You can find the complete code (minus the RASA logic - you will have to supply your own) at our github repository.
What does it do ?
The setup allows you to call a phone number and then interact with a Voicebot that uses RASA as the dialog logic engine.
How does it work ?
The Components
- Twilio Programmable Voice - We configure a Twilio phone number to point to a TwiML App that has the AWS Lambda function as the callback URL.
- AWS Lambda function - a single Node.js function with an API Gateway trigger (simple HTTP API type).
- Voicegain STT API - we are using /asr/transcribe/async api with input via websocket stream and output via a callback. Callback is to the same AWS Lambda function but Voicegain callback is POST while Twilio callback is GET.
- RASA - dialog logic is provided by RASA NLU Dialog server which is accessible over RestInput API.

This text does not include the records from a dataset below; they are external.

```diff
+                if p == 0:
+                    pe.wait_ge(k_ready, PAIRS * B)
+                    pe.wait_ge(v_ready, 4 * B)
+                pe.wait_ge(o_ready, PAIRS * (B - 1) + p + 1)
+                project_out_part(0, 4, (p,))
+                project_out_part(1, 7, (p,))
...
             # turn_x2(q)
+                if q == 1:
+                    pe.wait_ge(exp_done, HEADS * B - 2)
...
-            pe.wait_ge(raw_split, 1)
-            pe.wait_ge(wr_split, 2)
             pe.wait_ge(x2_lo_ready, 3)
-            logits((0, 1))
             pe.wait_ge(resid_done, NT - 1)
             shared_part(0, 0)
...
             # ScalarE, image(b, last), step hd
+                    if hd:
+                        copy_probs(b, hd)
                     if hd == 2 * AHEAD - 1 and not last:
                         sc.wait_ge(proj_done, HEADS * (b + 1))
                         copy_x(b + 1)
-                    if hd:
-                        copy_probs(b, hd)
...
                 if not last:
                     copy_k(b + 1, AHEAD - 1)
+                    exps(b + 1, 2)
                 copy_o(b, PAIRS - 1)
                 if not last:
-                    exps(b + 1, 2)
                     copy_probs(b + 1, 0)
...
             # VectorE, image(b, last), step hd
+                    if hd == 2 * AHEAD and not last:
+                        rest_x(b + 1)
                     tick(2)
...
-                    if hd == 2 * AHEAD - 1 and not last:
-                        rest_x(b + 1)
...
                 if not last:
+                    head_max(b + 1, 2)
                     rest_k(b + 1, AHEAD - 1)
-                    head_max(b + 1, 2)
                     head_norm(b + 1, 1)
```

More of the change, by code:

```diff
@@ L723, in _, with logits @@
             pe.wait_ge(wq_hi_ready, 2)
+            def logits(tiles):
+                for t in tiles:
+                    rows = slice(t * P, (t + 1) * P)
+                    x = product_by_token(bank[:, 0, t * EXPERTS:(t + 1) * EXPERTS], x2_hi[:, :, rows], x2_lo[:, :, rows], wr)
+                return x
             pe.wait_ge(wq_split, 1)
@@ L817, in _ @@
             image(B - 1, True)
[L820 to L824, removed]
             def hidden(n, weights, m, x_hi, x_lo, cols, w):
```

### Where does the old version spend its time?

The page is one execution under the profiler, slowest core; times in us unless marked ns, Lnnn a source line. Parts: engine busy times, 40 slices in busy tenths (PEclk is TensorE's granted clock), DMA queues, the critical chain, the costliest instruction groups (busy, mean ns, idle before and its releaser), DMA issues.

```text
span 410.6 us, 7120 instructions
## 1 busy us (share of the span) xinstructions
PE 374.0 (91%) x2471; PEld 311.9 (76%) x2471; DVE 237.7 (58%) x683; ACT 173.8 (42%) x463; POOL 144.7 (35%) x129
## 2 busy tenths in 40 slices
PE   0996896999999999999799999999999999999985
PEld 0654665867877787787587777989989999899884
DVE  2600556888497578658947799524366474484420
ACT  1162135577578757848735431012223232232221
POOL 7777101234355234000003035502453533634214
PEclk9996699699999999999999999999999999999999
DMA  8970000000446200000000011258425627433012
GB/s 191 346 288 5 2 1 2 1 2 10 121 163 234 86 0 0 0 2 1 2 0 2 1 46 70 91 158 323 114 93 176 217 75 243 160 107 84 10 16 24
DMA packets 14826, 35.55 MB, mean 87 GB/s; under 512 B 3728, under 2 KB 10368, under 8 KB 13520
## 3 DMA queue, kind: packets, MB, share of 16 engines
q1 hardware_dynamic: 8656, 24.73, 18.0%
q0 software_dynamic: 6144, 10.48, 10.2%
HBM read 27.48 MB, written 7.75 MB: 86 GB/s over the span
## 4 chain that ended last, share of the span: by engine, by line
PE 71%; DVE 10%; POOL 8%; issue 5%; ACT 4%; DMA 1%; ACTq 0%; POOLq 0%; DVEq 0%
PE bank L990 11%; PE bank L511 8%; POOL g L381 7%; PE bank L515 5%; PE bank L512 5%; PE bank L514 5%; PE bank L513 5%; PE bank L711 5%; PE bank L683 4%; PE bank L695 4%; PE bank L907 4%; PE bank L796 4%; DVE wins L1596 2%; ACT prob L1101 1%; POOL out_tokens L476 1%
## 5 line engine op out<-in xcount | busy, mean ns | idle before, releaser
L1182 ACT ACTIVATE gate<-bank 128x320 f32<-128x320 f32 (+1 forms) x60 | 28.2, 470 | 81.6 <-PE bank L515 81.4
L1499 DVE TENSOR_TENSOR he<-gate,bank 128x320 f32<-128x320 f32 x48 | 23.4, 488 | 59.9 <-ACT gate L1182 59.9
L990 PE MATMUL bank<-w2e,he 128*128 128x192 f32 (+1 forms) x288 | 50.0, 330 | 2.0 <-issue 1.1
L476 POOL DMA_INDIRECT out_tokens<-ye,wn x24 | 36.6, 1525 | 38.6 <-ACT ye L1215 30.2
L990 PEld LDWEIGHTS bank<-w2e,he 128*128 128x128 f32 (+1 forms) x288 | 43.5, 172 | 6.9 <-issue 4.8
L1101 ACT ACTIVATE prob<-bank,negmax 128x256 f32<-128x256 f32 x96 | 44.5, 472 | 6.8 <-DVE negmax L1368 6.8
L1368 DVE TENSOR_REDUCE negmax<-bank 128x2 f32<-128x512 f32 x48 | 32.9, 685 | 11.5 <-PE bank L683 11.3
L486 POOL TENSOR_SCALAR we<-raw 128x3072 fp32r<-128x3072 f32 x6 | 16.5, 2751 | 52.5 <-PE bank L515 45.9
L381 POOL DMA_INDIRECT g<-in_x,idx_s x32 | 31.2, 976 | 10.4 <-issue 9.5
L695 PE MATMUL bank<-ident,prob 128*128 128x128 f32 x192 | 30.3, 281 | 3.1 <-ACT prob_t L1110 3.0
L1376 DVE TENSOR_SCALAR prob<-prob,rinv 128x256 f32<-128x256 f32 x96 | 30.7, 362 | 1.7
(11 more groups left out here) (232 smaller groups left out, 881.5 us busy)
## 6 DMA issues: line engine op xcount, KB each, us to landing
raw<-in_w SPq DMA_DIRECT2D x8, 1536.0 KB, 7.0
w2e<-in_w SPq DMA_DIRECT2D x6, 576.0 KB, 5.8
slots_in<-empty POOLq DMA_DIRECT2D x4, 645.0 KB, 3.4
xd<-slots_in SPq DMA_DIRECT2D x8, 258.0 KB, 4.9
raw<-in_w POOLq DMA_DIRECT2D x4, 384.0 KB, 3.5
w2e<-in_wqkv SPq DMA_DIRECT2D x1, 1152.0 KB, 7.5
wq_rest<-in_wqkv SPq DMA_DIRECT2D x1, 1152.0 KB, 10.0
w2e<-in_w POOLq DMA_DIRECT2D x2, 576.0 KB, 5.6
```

- AWS S3 for storing the transcription results at each dialog turn.
November 2021 Update: We do not recommend S3 and AWS Lambda for a production setup. A more up to date review of various options to build a Voice Bot is described here. You should consider replacing the functionality of S3 and AWS Lambda with a web server that is able to maintain state - like Node.js or Python Flask.
The Steps
The sequence diagram is provided below. Basically, the sequence of operations is as follows:
- Call a Twilio phone number
- Twilio makes an initial callback to the Lambda function
- Lambda function sends "Hi" RASA and RASA responds with the initial dialog prompt
- Lambda function calls Voicegain to start an async transcription session. Voicegain responds with a url of a websocket for audio streaming
- Lambda function responds to Twilio with a TwiML command <Connect><Stream> to open a Media Stream to Voicegain. The command will also contain the text of the question prompt.
- Voicegain uses TTS to generate from the text of the RASA question an audio prompt and streams it via websocket to Twilio for playback
- The Caller hears the prompt and says something in response
- Twilio streams caller audio to Voicegain ASR for speech recognition
- Voicegain ASR transcribes the speech to text and makes a callback with the result of transcription to Lambda function
- Lambda function stores the transcription result in S3
- Voicegain closes the websocket session with Twilio
- Twilio notices end of session with ASR and makes a callback to Lambda function to find out what to do next
- Lambda function retrieves result of recognition from S3 and passes it to RASA.
- RASA processes the answer and generates next question in the dialogue
- We continue next turn same as in step 4.